### [Description of the task]
Find every line in the records that holds the string "tensor". Copy each one.

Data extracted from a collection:
□ □ □ □ □ □ □
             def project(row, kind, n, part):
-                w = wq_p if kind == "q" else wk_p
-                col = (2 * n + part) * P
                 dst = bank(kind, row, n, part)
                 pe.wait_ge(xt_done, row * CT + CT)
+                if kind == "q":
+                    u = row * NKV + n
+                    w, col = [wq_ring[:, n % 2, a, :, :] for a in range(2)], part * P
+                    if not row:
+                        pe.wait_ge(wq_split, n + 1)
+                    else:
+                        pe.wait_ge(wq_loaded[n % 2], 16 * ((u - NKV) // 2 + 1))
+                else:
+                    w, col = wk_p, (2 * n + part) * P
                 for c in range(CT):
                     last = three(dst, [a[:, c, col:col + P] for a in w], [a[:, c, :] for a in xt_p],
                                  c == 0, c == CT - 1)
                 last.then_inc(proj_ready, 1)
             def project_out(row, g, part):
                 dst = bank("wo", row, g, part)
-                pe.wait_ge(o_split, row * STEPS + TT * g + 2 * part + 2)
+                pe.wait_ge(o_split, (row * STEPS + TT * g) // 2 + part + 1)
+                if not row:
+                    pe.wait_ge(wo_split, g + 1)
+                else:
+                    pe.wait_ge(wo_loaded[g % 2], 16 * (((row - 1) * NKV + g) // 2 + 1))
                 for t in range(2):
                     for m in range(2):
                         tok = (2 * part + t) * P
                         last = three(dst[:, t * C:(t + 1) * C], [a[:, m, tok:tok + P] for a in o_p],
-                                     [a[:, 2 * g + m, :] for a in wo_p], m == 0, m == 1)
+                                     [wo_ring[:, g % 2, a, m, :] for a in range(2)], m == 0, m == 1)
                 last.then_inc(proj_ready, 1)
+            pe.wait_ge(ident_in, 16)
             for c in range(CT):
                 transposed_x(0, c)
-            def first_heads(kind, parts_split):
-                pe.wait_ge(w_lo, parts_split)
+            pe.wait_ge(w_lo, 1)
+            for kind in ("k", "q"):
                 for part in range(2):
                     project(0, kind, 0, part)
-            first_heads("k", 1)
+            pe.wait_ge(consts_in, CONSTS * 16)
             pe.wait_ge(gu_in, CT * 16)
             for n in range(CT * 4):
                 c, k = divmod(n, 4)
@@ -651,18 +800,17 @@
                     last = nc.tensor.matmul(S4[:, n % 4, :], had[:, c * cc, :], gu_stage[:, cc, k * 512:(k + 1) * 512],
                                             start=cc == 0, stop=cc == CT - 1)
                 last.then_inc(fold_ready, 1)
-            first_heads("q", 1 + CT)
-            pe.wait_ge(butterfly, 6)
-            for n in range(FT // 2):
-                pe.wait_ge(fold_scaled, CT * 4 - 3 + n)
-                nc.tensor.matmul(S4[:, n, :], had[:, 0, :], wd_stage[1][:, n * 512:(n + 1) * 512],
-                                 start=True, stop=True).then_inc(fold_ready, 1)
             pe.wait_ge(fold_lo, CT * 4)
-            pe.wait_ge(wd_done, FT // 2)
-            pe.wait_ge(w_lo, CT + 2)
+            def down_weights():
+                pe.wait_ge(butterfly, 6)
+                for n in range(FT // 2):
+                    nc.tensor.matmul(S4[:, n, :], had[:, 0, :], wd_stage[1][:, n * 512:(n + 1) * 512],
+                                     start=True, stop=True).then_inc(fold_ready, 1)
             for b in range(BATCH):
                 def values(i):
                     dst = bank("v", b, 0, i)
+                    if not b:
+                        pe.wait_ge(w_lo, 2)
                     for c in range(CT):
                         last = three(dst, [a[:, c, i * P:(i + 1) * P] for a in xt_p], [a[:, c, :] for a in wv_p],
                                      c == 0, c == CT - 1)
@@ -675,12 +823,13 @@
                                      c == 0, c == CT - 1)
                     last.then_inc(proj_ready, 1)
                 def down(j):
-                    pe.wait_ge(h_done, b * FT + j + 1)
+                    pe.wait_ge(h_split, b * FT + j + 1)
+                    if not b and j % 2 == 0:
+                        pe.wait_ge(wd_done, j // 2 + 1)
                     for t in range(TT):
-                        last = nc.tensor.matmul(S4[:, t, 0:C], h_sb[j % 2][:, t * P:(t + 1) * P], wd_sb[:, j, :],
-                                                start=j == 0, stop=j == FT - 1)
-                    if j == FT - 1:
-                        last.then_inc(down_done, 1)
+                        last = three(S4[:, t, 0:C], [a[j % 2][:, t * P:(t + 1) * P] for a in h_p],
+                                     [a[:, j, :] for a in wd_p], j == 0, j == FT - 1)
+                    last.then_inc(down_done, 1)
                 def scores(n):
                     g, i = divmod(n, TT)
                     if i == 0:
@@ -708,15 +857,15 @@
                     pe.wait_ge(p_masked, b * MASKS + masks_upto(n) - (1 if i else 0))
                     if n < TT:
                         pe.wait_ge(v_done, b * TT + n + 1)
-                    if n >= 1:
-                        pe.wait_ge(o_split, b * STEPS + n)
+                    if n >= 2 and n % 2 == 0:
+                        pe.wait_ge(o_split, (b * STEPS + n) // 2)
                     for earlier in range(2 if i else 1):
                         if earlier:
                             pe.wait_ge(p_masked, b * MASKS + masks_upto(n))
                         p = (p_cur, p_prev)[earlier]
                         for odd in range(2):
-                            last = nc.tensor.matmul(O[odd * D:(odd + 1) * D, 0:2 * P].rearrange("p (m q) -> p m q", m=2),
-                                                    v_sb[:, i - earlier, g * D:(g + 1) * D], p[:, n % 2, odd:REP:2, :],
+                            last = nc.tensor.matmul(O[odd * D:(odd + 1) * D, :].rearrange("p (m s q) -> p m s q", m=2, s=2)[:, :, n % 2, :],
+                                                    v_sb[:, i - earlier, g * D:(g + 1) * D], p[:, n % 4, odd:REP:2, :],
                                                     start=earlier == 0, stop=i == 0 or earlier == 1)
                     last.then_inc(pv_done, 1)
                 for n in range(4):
□ □ □ □ □ □ □
### [Task response]
                     last = nc.tensor.matmul(S4[:, n % 4, :], had[:, c * cc, :], gu_stage[:, cc, k * 512:(k + 1) * 512],
-                nc.tensor.matmul(S4[:, n, :], had[:, 0, :], wd_stage[1][:, n * 512:(n + 1) * 512],
+                    nc.tensor.matmul(S4[:, n, :], had[:, 0, :], wd_stage[1][:, n * 512:(n + 1) * 512],
-                        last = nc.tensor.matmul(S4[:, t, 0:C], h_sb[j % 2][:, t * P:(t + 1) * P], wd_sb[:, j, :],
-                            last = nc.tensor.matmul(O[odd * D:(odd + 1) * D, 0:2 * P].rearrange("p (m q) -> p m q", m=2),
+                            last = nc.tensor.matmul(O[odd * D:(odd + 1) * D, :].rearrange("p (m s q) -> p m s q", m=2, s=2)[:, :, n % 2, :],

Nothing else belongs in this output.